What the task requires
Show all lines from the records below in which the string "bqhd" is present.

Extracted records
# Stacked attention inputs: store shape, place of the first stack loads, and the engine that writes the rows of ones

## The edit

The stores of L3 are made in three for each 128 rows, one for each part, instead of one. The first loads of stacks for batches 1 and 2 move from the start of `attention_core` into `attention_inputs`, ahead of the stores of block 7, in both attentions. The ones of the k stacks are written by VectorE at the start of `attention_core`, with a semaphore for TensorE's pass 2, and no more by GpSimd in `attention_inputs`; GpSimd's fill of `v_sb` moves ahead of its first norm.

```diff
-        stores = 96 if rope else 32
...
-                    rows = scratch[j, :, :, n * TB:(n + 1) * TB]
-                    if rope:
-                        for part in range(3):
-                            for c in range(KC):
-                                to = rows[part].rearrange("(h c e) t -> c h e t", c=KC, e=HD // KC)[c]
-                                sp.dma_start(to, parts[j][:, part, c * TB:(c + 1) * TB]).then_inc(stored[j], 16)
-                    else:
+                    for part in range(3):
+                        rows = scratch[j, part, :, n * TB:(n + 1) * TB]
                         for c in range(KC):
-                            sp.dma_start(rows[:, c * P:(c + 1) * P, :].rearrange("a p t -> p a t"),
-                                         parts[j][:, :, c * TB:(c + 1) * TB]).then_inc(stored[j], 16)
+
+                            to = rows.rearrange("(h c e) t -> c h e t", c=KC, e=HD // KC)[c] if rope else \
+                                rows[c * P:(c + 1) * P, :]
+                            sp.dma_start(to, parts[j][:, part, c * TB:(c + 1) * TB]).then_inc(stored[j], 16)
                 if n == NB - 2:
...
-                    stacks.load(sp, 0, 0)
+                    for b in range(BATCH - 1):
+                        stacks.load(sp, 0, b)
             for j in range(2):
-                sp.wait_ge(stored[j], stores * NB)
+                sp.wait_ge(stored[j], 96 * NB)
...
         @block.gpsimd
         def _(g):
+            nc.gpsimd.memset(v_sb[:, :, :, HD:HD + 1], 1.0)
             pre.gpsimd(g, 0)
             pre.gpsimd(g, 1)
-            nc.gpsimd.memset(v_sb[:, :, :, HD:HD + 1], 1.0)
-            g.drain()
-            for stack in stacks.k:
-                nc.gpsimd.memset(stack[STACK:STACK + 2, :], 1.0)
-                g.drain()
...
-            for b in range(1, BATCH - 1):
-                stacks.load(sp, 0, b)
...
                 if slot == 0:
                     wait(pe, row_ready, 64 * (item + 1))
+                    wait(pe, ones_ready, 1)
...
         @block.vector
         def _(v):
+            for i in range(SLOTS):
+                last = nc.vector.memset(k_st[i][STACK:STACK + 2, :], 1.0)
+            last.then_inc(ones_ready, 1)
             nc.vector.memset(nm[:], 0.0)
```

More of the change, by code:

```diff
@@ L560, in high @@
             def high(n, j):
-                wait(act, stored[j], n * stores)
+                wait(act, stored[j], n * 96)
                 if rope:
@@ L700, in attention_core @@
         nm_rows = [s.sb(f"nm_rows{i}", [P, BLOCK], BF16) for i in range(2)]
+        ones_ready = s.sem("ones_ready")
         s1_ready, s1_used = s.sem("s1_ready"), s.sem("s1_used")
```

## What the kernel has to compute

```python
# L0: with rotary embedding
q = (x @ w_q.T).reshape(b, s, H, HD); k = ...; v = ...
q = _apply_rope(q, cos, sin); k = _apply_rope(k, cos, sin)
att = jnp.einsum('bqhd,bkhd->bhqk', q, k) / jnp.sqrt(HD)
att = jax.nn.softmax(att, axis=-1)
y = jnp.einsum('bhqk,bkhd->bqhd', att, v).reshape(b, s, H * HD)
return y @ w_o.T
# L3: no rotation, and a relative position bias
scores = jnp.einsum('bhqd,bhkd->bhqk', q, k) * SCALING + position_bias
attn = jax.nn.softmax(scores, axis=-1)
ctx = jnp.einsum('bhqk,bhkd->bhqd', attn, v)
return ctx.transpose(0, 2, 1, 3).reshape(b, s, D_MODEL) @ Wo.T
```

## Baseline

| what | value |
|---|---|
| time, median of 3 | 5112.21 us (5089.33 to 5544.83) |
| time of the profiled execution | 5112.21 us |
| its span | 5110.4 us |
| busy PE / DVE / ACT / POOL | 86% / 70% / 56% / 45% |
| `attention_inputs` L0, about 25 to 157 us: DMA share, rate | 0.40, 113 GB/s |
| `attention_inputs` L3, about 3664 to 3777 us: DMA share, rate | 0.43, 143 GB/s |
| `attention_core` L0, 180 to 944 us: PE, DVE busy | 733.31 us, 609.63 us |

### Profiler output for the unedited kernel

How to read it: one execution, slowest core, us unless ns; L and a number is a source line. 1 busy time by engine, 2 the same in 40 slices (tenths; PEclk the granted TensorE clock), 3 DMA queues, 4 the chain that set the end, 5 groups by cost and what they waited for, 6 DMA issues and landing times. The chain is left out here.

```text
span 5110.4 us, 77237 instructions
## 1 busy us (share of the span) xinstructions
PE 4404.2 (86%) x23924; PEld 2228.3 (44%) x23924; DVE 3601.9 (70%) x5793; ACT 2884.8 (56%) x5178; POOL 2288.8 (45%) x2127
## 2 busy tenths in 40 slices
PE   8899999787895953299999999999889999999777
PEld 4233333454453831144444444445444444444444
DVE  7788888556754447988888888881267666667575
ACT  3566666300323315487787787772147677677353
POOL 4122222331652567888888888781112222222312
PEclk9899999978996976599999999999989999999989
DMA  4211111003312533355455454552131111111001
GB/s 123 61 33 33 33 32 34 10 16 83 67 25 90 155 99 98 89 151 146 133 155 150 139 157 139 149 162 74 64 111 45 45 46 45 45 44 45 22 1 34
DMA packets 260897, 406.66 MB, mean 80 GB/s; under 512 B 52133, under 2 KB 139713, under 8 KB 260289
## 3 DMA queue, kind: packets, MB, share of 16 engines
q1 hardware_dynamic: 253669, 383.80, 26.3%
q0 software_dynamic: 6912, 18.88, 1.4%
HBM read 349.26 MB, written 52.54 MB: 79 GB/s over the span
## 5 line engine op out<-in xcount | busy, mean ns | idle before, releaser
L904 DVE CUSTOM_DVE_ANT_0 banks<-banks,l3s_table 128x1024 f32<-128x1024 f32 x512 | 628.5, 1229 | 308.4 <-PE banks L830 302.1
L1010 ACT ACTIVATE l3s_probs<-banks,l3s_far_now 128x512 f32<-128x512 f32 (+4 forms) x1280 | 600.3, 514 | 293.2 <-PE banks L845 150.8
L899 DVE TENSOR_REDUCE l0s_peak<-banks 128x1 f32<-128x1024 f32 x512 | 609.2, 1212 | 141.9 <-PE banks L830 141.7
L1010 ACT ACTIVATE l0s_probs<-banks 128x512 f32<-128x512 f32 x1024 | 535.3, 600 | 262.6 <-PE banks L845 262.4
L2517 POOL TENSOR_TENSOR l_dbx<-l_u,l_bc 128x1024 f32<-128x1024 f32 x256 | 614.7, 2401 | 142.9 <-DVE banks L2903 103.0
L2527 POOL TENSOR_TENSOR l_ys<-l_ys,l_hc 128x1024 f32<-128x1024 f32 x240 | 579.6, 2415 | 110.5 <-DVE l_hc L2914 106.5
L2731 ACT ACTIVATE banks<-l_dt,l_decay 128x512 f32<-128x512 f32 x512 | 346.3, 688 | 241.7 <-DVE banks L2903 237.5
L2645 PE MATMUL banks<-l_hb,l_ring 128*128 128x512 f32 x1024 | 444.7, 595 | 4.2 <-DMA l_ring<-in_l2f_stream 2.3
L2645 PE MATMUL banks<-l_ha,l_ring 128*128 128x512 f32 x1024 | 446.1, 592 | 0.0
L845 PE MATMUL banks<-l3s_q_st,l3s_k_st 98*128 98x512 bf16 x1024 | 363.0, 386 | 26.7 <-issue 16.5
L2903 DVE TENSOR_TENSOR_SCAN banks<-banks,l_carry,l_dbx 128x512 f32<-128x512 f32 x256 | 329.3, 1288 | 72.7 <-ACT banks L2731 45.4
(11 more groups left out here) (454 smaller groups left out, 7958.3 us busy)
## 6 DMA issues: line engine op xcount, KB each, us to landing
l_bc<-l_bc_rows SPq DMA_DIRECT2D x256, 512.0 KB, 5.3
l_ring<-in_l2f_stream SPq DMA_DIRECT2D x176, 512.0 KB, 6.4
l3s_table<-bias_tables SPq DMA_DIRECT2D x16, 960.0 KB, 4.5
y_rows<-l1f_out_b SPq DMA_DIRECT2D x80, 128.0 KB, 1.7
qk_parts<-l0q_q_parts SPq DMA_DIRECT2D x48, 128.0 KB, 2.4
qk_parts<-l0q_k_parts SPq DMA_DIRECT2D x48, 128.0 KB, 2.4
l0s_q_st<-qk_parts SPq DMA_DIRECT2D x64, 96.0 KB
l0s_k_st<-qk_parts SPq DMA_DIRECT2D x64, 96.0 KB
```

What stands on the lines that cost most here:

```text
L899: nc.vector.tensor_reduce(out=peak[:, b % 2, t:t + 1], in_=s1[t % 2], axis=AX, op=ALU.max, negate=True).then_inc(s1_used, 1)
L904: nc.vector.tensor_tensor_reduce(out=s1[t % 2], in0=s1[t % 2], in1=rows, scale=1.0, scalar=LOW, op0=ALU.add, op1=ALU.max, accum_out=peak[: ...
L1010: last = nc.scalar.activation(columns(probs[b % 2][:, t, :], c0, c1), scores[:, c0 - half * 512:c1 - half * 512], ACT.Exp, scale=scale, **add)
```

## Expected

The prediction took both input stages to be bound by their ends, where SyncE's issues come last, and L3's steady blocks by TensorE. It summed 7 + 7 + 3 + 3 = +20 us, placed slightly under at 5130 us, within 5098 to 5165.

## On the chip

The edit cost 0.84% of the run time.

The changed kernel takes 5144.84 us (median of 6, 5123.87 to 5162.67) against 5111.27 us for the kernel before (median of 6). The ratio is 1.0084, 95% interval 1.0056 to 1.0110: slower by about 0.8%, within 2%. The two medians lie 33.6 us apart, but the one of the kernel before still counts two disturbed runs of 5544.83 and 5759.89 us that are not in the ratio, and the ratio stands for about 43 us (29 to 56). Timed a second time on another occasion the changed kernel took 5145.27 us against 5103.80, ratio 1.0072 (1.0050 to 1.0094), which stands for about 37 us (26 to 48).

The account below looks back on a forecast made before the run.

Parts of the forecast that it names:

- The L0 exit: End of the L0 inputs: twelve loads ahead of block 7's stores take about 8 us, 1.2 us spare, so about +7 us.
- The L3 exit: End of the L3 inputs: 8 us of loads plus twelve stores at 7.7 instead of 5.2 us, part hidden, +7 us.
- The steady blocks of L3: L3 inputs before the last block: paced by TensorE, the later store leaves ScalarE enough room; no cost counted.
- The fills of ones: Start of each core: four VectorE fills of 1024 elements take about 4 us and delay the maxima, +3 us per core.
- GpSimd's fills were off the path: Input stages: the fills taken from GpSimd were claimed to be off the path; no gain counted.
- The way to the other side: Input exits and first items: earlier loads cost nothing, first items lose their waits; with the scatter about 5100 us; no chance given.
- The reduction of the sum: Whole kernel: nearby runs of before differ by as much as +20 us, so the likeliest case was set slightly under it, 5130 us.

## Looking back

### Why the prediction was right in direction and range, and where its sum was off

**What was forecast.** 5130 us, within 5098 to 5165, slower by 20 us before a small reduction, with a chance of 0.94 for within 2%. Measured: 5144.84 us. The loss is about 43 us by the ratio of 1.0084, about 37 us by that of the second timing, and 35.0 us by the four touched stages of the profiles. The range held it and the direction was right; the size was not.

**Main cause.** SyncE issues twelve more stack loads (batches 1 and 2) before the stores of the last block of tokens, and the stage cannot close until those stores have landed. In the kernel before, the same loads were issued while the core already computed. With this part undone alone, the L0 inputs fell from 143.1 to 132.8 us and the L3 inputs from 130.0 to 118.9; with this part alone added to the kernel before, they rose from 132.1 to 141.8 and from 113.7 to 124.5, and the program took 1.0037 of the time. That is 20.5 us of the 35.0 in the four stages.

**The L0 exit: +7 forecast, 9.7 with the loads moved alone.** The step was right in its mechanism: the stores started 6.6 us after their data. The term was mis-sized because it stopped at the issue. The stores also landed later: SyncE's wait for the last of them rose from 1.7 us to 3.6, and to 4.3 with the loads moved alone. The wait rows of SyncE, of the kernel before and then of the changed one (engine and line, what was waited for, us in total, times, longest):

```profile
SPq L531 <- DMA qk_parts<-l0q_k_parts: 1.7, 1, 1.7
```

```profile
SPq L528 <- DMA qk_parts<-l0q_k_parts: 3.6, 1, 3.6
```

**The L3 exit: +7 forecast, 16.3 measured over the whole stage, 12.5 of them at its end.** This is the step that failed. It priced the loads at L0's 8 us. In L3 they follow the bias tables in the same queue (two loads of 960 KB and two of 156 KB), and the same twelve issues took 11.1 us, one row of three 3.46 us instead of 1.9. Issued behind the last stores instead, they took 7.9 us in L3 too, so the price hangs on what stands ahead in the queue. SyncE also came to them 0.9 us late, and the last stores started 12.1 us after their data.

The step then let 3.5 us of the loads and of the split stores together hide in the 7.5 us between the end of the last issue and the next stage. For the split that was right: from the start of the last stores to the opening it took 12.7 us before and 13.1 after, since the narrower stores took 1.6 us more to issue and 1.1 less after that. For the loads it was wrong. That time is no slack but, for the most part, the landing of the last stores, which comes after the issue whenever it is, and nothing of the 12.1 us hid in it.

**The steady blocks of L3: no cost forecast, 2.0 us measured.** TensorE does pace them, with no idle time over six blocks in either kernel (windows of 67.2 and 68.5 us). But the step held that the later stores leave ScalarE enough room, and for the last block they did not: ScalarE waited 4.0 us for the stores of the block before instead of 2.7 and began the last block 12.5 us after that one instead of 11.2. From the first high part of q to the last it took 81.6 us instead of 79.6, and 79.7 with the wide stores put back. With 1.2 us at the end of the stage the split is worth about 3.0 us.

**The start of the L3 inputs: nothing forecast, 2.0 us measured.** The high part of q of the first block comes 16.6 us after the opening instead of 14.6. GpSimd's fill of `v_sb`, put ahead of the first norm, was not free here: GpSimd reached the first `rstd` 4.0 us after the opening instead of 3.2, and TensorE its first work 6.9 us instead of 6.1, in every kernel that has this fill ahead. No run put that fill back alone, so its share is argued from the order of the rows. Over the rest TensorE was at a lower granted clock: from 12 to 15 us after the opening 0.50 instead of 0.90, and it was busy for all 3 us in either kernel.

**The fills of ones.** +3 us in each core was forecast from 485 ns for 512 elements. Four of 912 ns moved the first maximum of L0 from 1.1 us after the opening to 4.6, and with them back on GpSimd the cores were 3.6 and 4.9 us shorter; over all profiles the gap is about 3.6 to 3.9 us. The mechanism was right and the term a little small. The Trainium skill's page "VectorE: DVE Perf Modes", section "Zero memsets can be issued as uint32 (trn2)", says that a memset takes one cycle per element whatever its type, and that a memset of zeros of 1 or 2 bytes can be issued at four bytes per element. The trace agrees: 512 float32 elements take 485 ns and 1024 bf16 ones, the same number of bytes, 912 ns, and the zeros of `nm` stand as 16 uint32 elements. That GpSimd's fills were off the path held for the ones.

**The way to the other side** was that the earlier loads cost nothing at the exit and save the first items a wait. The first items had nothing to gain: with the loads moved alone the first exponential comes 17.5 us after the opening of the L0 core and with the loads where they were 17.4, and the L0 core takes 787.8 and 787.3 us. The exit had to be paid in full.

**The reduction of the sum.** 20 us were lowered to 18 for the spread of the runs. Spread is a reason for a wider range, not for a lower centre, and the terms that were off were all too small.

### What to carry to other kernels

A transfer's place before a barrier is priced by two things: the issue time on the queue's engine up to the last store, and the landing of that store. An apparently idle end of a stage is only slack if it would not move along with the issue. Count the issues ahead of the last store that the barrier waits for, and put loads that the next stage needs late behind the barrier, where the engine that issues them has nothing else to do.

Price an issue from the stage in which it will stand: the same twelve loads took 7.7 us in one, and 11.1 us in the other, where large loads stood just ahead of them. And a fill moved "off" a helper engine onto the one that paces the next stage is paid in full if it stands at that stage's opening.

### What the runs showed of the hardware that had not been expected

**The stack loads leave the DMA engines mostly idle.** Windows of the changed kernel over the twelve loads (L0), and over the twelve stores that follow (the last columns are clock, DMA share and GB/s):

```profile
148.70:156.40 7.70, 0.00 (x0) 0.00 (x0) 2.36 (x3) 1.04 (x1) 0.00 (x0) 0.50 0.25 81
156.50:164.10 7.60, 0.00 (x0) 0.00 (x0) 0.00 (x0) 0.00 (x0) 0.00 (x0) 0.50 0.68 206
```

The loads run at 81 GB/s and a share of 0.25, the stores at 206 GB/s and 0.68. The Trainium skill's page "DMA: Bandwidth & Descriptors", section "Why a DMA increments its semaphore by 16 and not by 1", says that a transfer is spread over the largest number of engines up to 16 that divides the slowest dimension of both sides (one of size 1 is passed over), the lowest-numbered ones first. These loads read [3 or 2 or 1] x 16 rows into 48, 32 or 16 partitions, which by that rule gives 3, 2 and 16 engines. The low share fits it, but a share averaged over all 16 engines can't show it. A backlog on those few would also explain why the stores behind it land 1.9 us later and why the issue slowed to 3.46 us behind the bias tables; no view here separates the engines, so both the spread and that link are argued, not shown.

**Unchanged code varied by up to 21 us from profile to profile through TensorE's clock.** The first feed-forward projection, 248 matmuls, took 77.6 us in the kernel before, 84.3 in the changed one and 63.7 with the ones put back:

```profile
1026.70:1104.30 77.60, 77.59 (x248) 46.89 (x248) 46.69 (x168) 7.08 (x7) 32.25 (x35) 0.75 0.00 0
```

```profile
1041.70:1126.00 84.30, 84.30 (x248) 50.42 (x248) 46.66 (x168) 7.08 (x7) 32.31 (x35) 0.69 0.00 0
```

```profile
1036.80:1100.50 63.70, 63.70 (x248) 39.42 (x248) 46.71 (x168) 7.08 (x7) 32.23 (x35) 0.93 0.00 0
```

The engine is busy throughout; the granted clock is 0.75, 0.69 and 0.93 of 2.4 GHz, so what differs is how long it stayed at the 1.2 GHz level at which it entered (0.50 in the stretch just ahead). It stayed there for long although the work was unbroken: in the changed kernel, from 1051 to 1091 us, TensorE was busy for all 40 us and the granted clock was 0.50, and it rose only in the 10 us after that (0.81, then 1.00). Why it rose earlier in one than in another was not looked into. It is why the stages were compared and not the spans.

Answer for the task
att = jnp.einsum('bqhd,bkhd->bhqk', q, k) / jnp.sqrt(HD)
y = jnp.einsum('bhqk,bkhd->bqhd', att, v).reshape(b, s, H * HD)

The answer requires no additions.